Tacconelli Evelina, Cataldo Maria Adriana, De Pascale Gennaro, Manno Daniela, Spanu Teresa, Cambieri Andrea, Antonelli Massimo, Sanguinetti Maurizio, Fadda Giovanni, Cauda Roberto
Department of Infectious Diseases, Università Cattolica Sacro Cuore, 00168 Rome, Italy.
J Antimicrob Chemother. 2008 Nov;62(5):1130-7. doi: 10.1093/jac/dkn289. Epub 2008 Jul 17.
The multidrug-resistant (MDR) Acinetobacter baumannii calcoaceticus complex (Abc) has emerged as an important cause of nosocomial infections. The aims of the study were to evaluate risk factors for MDR-Abc in intensive care units (ICUs) as well as in medical and surgical wards, to define the likelihood ratios (LRs) of risk factors and to determine if risk factors differ depending on whether colonization or infections are considered.

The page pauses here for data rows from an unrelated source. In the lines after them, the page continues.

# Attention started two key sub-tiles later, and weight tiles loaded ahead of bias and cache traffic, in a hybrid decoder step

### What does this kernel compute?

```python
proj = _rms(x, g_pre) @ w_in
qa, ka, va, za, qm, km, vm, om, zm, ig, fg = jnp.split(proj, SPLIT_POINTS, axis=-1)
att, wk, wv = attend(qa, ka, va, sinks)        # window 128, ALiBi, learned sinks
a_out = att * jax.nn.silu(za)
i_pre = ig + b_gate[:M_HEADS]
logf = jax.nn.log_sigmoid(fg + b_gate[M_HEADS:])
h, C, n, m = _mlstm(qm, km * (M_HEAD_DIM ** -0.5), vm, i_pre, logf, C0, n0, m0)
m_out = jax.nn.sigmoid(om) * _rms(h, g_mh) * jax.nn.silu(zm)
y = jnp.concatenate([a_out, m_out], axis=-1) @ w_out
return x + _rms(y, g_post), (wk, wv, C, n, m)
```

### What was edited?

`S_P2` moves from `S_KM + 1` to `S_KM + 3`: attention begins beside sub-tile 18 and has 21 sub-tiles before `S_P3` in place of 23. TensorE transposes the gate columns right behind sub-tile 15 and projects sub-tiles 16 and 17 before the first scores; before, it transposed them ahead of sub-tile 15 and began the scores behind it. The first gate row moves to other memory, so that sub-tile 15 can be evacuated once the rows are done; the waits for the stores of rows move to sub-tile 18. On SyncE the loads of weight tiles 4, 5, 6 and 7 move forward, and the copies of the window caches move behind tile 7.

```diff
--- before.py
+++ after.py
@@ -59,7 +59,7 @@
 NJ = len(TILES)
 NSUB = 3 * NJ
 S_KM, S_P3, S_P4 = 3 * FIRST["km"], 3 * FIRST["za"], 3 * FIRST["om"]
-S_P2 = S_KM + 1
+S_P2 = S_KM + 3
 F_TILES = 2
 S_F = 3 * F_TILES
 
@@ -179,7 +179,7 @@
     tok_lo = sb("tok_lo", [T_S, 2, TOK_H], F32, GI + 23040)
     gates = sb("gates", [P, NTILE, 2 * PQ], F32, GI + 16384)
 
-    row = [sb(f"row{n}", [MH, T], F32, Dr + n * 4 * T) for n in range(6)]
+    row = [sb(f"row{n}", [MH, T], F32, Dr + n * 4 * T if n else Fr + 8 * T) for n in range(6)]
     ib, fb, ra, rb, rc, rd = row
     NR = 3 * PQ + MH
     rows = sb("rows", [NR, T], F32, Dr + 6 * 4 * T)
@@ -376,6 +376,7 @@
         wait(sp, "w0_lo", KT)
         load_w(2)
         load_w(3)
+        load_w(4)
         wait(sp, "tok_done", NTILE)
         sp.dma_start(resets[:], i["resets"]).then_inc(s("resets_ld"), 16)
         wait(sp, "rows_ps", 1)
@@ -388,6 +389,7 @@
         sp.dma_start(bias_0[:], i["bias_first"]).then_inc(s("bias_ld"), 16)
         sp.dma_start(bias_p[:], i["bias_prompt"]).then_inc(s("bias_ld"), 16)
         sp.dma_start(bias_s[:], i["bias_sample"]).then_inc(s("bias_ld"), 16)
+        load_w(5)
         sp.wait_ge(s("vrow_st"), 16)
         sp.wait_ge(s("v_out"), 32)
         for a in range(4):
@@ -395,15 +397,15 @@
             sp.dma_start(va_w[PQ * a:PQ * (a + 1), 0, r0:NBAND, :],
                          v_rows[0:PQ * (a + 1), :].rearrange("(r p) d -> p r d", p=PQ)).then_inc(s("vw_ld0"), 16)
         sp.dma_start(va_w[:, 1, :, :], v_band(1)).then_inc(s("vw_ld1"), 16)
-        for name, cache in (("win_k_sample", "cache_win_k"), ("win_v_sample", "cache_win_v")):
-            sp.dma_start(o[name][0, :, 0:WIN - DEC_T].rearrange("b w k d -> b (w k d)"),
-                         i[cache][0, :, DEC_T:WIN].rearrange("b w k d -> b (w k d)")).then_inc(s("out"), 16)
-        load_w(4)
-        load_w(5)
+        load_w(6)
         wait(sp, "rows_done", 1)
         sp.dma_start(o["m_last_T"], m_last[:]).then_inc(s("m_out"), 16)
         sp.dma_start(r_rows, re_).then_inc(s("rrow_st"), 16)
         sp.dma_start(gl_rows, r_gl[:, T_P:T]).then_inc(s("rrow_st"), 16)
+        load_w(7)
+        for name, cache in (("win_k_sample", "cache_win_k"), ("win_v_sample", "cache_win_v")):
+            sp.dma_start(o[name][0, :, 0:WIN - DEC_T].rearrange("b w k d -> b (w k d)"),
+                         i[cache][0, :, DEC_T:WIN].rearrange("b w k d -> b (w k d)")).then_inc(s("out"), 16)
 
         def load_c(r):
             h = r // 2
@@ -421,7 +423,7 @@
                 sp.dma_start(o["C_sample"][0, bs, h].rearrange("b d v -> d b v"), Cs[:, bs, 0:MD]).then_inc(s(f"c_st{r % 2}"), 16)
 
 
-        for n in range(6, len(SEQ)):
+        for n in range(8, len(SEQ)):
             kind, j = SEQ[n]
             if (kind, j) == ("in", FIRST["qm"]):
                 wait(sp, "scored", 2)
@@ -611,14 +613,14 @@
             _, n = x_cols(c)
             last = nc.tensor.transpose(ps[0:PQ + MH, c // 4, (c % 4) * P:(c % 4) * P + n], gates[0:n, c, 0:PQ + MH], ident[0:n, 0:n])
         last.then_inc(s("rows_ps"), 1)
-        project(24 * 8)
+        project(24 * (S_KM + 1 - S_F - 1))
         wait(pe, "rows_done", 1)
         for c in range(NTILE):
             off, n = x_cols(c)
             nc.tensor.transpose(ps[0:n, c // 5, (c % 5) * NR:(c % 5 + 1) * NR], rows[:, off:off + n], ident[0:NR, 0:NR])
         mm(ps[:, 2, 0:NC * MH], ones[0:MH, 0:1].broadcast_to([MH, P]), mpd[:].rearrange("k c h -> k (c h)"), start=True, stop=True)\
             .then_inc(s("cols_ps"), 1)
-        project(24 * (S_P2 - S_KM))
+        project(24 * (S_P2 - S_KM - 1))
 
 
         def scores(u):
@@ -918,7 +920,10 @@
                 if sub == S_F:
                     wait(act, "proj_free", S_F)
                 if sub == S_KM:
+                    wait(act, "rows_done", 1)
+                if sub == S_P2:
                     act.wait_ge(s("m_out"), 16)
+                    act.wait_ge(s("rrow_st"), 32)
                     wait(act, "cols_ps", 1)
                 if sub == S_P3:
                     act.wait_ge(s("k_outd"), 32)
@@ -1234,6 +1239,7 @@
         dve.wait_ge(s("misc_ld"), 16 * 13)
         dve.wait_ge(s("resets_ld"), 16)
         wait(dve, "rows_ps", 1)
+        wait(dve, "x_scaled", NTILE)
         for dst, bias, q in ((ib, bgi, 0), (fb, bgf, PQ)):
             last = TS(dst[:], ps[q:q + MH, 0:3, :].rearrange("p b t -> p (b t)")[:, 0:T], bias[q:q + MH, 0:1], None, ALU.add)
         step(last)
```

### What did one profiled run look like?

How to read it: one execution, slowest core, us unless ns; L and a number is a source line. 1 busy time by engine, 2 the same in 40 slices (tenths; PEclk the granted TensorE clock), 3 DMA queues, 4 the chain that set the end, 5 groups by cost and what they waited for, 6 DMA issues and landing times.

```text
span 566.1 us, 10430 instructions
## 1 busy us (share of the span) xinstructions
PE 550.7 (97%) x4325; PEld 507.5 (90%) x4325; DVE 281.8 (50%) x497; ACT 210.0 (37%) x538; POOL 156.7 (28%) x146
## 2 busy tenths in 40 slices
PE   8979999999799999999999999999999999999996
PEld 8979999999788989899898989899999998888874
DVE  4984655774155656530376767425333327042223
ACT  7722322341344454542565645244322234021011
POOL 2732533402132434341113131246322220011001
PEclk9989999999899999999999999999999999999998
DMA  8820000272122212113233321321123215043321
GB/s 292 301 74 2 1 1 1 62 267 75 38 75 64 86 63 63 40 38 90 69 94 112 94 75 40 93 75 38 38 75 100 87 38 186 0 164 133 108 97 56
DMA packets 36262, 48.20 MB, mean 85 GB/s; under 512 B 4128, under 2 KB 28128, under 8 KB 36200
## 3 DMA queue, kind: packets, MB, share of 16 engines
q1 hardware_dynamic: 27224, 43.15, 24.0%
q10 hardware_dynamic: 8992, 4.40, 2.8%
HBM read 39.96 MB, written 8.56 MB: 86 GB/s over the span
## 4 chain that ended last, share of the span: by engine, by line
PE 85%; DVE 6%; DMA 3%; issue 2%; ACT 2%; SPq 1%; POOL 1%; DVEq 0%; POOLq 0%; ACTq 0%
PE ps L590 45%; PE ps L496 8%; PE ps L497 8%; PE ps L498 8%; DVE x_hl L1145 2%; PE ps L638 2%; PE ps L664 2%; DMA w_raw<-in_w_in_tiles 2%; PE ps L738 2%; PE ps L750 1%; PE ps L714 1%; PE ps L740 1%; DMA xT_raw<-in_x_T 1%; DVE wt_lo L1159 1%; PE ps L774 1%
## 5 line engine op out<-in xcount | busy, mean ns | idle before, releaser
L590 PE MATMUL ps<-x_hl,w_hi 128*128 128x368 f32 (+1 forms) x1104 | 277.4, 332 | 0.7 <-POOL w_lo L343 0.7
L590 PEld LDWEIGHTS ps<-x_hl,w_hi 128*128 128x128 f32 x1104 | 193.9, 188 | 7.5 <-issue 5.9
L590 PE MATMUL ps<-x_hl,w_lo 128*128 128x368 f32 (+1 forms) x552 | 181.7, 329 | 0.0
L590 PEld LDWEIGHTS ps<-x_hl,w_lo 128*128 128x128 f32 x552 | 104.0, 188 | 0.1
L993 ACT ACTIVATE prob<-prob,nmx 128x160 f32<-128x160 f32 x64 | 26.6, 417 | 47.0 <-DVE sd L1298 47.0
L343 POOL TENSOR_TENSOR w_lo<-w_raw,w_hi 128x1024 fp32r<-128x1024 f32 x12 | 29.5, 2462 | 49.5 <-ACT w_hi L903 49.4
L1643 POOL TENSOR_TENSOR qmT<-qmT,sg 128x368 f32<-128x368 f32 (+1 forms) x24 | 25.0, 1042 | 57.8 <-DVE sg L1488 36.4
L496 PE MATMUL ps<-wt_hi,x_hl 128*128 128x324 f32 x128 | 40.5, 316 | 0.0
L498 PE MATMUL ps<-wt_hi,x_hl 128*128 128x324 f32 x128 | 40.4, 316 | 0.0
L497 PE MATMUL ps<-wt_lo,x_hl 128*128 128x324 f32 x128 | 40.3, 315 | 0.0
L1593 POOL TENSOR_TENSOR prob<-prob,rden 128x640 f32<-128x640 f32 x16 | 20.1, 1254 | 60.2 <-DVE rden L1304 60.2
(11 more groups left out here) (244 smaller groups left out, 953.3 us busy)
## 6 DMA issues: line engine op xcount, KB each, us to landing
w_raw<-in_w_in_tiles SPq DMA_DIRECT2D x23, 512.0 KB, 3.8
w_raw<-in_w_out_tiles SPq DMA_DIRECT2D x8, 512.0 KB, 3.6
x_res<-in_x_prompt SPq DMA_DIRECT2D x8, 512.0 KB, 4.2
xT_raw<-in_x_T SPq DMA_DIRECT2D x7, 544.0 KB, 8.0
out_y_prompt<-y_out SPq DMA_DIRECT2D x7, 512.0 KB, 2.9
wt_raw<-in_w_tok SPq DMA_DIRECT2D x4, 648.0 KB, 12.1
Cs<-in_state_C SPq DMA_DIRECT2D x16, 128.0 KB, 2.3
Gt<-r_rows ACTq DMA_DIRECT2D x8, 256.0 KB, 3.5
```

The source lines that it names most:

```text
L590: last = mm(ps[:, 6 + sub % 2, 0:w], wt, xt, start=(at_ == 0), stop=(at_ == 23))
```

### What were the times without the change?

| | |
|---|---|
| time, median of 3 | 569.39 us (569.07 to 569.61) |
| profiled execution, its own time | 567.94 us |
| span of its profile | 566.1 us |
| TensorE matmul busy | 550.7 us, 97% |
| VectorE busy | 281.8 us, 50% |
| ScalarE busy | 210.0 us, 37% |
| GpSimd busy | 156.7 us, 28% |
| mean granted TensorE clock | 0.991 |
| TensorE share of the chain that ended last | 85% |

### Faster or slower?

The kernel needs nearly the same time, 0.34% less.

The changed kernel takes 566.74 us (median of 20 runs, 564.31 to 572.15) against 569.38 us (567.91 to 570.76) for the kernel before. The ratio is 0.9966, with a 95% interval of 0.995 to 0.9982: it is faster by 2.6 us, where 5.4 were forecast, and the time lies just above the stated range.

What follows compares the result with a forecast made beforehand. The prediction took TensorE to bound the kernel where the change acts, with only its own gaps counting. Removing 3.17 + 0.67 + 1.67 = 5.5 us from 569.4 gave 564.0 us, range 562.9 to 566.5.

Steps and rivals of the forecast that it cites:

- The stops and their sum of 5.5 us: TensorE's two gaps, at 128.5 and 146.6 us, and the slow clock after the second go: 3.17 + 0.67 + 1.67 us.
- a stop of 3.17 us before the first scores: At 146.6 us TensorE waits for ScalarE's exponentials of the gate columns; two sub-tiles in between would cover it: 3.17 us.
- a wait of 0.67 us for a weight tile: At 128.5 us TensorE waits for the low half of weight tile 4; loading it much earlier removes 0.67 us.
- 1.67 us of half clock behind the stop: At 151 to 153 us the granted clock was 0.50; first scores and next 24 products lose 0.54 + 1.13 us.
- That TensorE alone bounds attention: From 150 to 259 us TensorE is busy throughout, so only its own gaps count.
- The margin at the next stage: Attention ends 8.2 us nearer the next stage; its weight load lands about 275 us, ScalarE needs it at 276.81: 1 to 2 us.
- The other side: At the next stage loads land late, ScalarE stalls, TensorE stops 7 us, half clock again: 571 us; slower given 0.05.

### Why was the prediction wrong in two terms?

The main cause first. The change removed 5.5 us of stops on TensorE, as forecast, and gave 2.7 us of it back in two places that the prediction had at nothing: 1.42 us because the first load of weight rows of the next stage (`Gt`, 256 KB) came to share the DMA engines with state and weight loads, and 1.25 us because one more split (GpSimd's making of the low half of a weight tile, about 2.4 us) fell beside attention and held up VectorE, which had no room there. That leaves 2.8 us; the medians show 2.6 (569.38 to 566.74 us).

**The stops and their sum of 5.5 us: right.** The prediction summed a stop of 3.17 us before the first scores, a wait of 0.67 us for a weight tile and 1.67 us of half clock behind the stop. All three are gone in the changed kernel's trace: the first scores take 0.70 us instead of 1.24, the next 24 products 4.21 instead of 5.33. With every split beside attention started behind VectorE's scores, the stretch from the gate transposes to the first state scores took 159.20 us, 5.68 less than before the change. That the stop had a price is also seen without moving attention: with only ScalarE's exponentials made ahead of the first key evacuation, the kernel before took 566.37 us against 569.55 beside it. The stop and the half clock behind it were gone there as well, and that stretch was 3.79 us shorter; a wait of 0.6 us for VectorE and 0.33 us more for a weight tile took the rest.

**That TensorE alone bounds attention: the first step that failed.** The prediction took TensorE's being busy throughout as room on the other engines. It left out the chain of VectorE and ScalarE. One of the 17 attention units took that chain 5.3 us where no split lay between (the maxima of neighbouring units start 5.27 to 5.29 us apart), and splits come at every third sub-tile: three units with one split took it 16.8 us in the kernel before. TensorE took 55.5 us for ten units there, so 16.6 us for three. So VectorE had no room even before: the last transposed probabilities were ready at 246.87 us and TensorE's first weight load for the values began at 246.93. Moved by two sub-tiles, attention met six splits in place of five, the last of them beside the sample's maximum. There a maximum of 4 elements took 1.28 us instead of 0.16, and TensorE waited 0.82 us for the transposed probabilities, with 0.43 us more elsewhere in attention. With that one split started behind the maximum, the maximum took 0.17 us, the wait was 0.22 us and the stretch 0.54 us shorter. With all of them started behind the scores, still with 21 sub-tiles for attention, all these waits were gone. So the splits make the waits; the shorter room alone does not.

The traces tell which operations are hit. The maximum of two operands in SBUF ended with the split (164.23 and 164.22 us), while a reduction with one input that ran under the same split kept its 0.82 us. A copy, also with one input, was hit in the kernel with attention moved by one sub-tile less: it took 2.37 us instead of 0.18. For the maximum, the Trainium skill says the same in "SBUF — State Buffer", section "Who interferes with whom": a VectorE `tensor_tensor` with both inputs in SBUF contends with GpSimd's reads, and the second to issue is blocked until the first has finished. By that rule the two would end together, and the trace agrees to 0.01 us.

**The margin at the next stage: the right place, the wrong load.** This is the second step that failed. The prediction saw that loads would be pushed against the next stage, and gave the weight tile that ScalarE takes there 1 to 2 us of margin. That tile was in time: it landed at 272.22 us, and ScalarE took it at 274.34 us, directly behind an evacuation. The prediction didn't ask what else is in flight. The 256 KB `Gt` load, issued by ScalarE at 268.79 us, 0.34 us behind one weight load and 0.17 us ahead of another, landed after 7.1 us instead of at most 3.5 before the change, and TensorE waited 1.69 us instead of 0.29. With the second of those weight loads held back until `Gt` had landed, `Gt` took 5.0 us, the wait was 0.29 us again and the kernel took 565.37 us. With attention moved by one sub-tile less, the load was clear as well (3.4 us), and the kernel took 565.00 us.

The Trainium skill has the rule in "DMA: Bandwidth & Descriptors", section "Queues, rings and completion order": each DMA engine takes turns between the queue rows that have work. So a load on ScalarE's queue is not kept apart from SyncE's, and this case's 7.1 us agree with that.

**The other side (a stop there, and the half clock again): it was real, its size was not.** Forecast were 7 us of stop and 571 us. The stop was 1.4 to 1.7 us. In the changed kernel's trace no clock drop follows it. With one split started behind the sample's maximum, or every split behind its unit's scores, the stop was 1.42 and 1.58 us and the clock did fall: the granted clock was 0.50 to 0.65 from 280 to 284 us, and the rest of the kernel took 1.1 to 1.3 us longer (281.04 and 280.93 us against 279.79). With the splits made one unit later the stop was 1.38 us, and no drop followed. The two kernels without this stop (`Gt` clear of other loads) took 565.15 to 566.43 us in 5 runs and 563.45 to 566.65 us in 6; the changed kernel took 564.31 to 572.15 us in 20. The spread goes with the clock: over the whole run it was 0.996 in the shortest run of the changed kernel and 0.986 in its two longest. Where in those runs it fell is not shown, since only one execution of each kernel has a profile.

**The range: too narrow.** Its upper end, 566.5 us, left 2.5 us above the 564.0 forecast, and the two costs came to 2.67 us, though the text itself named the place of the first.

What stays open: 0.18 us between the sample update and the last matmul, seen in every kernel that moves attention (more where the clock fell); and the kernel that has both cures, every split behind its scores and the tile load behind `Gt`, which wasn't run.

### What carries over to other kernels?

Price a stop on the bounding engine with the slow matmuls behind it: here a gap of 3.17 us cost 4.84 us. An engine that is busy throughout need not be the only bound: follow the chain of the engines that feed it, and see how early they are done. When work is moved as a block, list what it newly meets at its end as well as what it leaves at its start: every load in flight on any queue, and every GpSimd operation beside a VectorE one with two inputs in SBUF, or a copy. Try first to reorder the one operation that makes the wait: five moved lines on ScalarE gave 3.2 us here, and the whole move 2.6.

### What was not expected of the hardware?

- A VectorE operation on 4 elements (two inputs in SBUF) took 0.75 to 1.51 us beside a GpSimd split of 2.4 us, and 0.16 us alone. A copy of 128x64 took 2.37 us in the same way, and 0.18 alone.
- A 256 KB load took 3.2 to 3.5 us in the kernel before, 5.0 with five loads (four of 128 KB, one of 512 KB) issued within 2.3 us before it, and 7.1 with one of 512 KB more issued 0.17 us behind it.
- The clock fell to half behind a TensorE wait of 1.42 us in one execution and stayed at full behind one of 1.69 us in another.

Two prospective matched case-control studies were performed. MDR-Abc was defined as a strain resistant to four or more classes of antibiotics. The two case groups included patients with MDR-Abc infections or colonization. Controls were selected among patients not harbouring Abc. Matching criteria were the number of days from admission to MDR-Abc isolation among cases and the duration of hospitalization among controls.
Overall, 514 patients were included in the study. One hundred and thirty-seven patients were infected and 120 colonized. A Charlson score >3 and previous methicillin-resistant Staphylococcus aureus isolation and beta-lactam use were independent risk factors for colonization and infection. Bedridden status and previous ICU admission were associated with colonization, while the presence of a central venous catheter and surgery were related to infection. The analysis of LRs showed an association between the presence of more than two risk factors and colonization or infection. The highest predicting value was observed for the presence of more than two risk factors and colonization in patients with no history of ICU admission.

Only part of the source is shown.